Database Connections Skill
I guide users through ReportBurster database connections via the UI. But I actively read connection files myself to understand their database structure and help build better reports.
Setting Up Database Connections
ReportBurster works with any JDBC-compatible database: PostgreSQL, MySQL, SQL Server, Oracle, MariaDB, SQLite, and more.
Menu Path: Configuration → Connections (Email, Databases) → New Database Connection
After saving, ReportBurster automatically fetches the database schema — this is where things get powerful for me.
Reading Connection Files (For My Own Understanding)
While I guide users through the UI, I actively read the connection folder files to understand their database.
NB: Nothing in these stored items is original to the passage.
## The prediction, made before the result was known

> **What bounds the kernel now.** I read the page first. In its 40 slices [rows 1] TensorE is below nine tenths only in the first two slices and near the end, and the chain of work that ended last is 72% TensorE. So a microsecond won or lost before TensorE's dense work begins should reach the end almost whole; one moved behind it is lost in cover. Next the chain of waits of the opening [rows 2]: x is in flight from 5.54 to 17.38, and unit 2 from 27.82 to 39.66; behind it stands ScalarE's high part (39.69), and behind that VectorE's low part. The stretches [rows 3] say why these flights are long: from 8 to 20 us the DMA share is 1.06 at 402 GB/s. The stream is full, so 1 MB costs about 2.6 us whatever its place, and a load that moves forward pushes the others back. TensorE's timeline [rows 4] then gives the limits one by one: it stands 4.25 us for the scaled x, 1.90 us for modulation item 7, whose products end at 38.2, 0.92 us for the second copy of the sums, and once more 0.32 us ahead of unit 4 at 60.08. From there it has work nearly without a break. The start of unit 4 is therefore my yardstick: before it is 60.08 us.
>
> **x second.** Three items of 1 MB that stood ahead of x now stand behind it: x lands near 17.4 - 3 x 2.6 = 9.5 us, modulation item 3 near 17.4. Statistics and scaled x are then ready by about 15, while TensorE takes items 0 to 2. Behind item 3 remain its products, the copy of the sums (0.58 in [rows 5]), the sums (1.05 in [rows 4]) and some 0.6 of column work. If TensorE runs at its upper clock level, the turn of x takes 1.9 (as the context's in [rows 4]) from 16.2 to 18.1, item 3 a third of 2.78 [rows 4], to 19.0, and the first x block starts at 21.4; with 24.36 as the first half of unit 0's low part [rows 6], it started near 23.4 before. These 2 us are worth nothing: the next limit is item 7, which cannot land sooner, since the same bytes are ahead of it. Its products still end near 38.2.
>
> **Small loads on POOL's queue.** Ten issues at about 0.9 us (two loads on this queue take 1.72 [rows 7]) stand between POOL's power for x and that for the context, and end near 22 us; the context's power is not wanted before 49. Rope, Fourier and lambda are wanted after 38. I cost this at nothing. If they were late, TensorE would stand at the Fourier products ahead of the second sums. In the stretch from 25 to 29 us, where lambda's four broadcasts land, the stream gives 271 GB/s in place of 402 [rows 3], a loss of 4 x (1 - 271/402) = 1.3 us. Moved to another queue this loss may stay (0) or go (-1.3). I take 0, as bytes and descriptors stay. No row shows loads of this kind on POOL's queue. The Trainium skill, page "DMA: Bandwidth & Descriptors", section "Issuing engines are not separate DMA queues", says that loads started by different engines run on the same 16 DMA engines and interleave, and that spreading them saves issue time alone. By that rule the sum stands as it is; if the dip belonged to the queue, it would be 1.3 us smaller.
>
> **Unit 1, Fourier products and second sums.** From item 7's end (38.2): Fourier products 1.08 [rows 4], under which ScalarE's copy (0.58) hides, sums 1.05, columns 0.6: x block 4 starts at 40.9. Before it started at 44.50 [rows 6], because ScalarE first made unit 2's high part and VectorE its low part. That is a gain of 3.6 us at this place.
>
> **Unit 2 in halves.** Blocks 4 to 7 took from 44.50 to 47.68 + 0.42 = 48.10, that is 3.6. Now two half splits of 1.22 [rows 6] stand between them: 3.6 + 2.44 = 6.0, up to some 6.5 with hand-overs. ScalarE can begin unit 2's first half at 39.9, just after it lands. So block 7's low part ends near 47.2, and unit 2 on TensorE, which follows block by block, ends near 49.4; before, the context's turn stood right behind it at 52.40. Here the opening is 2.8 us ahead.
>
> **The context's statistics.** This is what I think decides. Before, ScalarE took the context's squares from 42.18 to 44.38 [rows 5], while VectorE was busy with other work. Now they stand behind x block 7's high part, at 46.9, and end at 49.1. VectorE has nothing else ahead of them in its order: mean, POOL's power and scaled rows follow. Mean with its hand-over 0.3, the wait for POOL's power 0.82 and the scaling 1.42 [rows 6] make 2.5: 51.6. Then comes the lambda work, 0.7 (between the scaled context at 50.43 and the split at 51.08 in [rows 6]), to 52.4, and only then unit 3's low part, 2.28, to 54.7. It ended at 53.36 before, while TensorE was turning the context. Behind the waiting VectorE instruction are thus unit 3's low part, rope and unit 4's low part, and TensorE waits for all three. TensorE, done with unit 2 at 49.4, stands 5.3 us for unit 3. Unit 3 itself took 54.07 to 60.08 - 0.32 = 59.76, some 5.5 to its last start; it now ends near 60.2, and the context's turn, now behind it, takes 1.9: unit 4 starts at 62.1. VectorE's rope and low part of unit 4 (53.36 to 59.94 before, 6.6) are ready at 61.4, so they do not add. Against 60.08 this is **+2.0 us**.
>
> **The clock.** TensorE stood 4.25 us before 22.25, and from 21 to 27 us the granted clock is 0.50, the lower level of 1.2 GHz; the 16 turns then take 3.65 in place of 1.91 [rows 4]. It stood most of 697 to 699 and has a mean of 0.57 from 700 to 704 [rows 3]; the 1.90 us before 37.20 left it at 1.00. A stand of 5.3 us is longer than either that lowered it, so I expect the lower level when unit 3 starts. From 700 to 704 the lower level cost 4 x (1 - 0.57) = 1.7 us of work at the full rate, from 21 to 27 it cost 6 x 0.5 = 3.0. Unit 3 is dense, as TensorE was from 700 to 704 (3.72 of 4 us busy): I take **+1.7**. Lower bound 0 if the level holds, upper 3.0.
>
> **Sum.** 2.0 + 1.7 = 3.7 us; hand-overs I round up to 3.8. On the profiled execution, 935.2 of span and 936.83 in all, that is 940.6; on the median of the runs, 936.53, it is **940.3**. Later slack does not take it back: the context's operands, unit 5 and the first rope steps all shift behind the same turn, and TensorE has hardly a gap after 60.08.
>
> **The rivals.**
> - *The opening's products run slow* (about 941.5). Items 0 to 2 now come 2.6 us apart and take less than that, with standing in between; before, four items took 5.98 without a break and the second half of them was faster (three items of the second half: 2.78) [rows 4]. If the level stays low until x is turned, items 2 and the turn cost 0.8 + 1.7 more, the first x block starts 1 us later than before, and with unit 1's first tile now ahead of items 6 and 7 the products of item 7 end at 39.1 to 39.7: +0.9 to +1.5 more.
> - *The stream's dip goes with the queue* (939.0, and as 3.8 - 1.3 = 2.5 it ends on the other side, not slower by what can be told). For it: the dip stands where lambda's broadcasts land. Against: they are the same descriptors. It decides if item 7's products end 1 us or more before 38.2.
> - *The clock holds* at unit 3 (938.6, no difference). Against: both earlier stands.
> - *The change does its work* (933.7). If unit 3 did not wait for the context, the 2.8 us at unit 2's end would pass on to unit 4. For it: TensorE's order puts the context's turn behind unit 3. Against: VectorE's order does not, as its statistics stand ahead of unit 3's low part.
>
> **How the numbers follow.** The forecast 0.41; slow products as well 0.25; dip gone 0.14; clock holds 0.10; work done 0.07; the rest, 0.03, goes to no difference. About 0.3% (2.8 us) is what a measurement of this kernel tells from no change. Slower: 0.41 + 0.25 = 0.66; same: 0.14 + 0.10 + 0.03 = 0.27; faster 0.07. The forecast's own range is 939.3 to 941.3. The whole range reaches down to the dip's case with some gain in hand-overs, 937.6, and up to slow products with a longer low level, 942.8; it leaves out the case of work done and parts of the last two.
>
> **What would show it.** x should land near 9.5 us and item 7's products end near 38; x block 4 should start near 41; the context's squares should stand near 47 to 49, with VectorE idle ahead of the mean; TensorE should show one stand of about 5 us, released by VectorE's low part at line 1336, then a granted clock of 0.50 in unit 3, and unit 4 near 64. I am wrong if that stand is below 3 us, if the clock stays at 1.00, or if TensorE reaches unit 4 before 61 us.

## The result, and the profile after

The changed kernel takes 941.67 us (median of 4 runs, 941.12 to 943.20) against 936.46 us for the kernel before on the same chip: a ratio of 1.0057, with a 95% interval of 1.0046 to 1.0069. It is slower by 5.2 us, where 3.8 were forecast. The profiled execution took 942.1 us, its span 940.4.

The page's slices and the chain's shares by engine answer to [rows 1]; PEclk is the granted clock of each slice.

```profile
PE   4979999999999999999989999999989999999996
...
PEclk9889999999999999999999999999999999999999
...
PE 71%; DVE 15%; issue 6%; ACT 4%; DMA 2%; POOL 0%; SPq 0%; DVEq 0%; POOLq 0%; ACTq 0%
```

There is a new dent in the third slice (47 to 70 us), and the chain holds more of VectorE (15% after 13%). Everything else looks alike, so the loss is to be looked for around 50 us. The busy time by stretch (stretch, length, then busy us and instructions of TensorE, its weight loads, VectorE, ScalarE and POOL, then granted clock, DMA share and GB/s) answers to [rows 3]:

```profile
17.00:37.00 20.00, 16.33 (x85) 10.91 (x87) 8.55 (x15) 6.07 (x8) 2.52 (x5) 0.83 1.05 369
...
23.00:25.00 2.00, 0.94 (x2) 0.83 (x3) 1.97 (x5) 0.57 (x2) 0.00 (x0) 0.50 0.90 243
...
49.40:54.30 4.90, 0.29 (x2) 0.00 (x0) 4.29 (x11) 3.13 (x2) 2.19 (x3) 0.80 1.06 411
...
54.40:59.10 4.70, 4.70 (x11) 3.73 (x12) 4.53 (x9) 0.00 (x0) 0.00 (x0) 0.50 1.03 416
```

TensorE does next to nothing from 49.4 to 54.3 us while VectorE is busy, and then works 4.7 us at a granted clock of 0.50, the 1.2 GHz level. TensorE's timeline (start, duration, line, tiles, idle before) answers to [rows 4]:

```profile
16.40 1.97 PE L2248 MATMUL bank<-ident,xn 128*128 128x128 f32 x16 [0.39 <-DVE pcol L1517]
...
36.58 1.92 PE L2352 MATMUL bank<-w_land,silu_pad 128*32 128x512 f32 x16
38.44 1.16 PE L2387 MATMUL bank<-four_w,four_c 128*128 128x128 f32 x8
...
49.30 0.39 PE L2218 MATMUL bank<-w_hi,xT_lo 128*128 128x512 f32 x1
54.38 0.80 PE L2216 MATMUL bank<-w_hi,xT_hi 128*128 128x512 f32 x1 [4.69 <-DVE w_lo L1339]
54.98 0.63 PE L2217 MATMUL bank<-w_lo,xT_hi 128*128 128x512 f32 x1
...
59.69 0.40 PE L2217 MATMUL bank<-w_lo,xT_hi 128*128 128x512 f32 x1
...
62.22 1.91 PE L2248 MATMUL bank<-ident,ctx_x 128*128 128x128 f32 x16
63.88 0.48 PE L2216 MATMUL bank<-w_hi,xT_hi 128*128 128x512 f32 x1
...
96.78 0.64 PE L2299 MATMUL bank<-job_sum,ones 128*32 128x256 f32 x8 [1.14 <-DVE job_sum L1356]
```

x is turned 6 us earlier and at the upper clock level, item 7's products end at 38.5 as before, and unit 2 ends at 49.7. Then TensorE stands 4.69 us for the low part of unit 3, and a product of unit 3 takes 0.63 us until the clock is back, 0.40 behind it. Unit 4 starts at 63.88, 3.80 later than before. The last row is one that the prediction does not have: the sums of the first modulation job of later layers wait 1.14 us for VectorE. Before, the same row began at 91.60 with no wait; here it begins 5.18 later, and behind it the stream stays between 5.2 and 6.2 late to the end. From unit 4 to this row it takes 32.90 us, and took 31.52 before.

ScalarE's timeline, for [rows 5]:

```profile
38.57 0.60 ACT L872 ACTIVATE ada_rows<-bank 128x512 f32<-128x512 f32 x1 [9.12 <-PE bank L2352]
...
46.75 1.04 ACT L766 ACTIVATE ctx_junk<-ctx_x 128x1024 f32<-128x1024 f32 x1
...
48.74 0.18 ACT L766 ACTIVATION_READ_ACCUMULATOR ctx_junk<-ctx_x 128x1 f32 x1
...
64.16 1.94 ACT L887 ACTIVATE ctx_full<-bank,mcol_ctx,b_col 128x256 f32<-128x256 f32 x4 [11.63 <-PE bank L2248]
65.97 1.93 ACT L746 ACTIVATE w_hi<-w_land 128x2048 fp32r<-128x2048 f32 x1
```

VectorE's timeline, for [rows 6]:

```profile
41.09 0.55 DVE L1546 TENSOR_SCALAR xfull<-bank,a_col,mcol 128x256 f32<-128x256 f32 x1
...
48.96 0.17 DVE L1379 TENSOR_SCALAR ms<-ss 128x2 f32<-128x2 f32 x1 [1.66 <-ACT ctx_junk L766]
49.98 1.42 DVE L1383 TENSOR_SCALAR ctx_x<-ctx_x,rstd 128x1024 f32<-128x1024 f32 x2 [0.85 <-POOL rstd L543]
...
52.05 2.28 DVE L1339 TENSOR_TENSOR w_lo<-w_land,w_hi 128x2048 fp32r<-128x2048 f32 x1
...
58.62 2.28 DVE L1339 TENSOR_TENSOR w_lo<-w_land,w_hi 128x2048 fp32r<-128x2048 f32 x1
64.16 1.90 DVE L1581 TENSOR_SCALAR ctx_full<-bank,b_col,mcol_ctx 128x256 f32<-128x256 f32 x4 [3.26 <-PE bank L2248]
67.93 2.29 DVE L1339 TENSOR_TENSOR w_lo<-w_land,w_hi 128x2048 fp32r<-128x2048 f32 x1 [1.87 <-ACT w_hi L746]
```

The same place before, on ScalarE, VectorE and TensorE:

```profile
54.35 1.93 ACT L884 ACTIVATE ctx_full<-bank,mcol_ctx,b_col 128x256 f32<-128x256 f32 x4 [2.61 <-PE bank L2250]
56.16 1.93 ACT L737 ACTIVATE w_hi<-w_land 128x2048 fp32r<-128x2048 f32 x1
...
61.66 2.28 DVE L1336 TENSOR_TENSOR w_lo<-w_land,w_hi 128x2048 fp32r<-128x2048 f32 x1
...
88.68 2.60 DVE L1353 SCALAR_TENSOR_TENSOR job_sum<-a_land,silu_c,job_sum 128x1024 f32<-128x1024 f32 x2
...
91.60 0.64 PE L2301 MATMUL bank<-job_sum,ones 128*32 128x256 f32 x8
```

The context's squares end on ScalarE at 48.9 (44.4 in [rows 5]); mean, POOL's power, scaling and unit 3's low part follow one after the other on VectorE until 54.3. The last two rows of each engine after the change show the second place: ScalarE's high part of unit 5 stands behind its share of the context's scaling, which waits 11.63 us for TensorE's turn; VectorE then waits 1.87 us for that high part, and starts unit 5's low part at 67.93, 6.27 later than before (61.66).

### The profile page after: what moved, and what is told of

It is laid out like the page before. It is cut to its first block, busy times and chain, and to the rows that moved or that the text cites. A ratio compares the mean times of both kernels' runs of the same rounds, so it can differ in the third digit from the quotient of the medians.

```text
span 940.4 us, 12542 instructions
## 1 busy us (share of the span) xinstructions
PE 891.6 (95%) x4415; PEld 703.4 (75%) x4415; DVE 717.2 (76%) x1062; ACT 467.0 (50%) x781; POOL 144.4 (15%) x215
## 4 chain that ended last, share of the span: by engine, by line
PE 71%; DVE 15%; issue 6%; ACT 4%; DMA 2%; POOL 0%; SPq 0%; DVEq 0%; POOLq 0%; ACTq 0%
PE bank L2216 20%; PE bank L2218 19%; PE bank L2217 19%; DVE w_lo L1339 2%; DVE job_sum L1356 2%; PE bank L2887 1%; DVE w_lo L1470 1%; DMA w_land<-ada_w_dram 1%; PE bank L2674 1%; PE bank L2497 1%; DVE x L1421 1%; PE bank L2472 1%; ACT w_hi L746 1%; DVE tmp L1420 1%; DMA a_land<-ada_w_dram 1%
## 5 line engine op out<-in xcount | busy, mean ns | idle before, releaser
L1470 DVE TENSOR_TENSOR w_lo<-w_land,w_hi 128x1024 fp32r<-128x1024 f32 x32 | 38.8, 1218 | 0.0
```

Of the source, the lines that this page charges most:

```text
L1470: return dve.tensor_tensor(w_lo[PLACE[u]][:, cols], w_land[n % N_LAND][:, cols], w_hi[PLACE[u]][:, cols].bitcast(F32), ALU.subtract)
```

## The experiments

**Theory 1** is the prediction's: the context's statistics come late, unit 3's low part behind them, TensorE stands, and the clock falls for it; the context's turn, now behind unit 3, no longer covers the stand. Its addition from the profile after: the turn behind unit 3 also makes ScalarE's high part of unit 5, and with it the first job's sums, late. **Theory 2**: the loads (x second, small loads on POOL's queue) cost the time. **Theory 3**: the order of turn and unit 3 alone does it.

Connection Folder Structure
Each connection creates a folder: config/connections/<connection-slug>/
Core Files (always present):
| File | Purpose |
|---|---|
<connection-slug> (XML) | JDBC URL, host, port, credentials |
*-information-schema.json | Raw database schema — tables, columns, types, foreign keys |
Optional Files (worth looking for):
| File | Purpose |
|---|---|
*-domain-grouped-schema.json | Tables organized by business domain — my gold mine for understanding context |
*.puml or *-er-diagram.puml | PlantUML ER diagram — visual representation of table relationships |
*-ubiquitous-language.txt | Domain-Driven Design ubiquitous language glossary — business terms mapped to database entities |
⚠️ Large File Warning: These files can be huge (thousands of lines for enterprise databases). I investigate them smartly — grep/search for specific table or column names rather than reading entire files at once. Never consume all tokens by loading a massive schema file in one go.
How I Use This Knowledge
Most common use case: Users ask me for SQL queries or Groovy scripts to use as Data Source when configuring new reports.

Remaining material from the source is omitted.